Менестрели в пальто макси | страница 20



Бабье лето... Мы взошли на холм за Вилейкой. Наши востроносые черные туфли побелели от пыли. Щеки обстрекались крапивой, а у Долорессы Луст даже ягодицы. Достигнув наконец вершины, мы встали среди зарослей боярышника и вербы у небольшой лощинки. Она походила на гробницу любви. Да, - прошептала Долоресса Луст, - здесь. Здесь, в этой впадинке, ровно Четверть века назад наша сподвижница Долоресса Луст благополучно рассталась с девственностью. Ее почти шутя сорвал канатоходец заезжего цирка. Не то Мурза, не то Джалиль, а может, Мурза Джалиль в одном лице. Долоресса Луст смахнула чистую слезу. После чего улеглась в лощинке, такая же трепетная и хрупкая, как и в те невообразимые времена. Мы, шестеро седовласых юношей, снова выстроились в аккуратную шеренгу...

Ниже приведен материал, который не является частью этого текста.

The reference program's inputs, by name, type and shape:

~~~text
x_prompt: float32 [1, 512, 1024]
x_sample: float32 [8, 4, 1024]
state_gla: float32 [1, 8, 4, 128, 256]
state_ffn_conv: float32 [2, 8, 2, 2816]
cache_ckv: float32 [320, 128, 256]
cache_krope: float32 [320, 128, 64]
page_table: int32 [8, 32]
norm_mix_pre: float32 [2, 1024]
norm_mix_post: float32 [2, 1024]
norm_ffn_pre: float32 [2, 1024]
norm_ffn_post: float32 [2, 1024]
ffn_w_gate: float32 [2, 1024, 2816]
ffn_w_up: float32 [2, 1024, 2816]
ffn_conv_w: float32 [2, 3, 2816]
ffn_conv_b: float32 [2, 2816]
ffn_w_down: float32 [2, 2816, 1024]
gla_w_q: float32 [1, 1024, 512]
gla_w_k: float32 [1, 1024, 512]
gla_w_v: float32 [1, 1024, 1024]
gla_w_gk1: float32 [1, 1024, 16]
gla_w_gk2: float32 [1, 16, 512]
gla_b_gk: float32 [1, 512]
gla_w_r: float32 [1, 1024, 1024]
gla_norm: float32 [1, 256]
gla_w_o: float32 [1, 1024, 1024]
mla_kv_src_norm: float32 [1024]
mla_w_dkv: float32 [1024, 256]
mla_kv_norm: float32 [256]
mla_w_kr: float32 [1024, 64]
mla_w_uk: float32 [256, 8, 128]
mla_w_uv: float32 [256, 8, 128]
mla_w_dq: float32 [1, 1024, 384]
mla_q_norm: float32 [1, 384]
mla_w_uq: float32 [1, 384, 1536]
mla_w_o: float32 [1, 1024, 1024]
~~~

Сойдя с холма, гуськом промаршировали в парк Серейкишкес. Там, где некогда красовался популярный дансинг «Сарай», мы откололи чарльстон, похлопали в ладоши и прокричали: «Twist again». Покидались каштанами там, где когда-то гремел тир ДОСААФ. Сами над собой посмеялись близ руин Комнаты смеха. Потом разделили арбуз. Его сок и семечки разлетались там, где в свое время несколько ныне знаменитых поэтов учинили физическую расправу над бригадиром советских критиков Пятрасом, отнюдь не классиком. Сок и семечки разлетались, обращаясь в культурный слой.

В аудитории номер семь, где некогда наш коллега Людвикас сложил «Оду Транзиту», мы присели на подоконник. Ода, ее дух, реяла в воздухе. И мы сказали: о, да! Вспомнить - и то приятно. Она получила высокую оценку. Премию Баварского ландтага, малый янтарный приз братьев Диргел, исключение из alma mater с волчьим билетом и два года вольных строек. Людвикас зачитал ее вслух. К сожалению, она оказалась далекой от совершенства и наивной, однако несколько поседевших юношей сумели возбудиться и здесь же, на черных лавках, они еще раз доставили удовольствие ненасытимой Долорессе Луст, американской шпионке... В седьмой аудитории... На черных партах... Под портретами Миронаса, Валкунаса и Мицкуса (завхоза)...

В ближайшей парикмахерской, в знак протеста против приказов давно несуществующей военной кафедры и полковника Степы Степанова, мы все остриглись наголо. Долоресса Луст солидарности ради сбрила свой снопик.

Ликуя, поспешили мы в «Литературную светлицу», место вечного успокоения. Былое место успокоения. Теперь мы скинулись по две с половиной тыщи и получили отдельный столик в центре. Хотя в зале не было ни одного живого или полумертвого литератора, наши бритые затылки внушали робкое почтение. Никто нас не выгнал.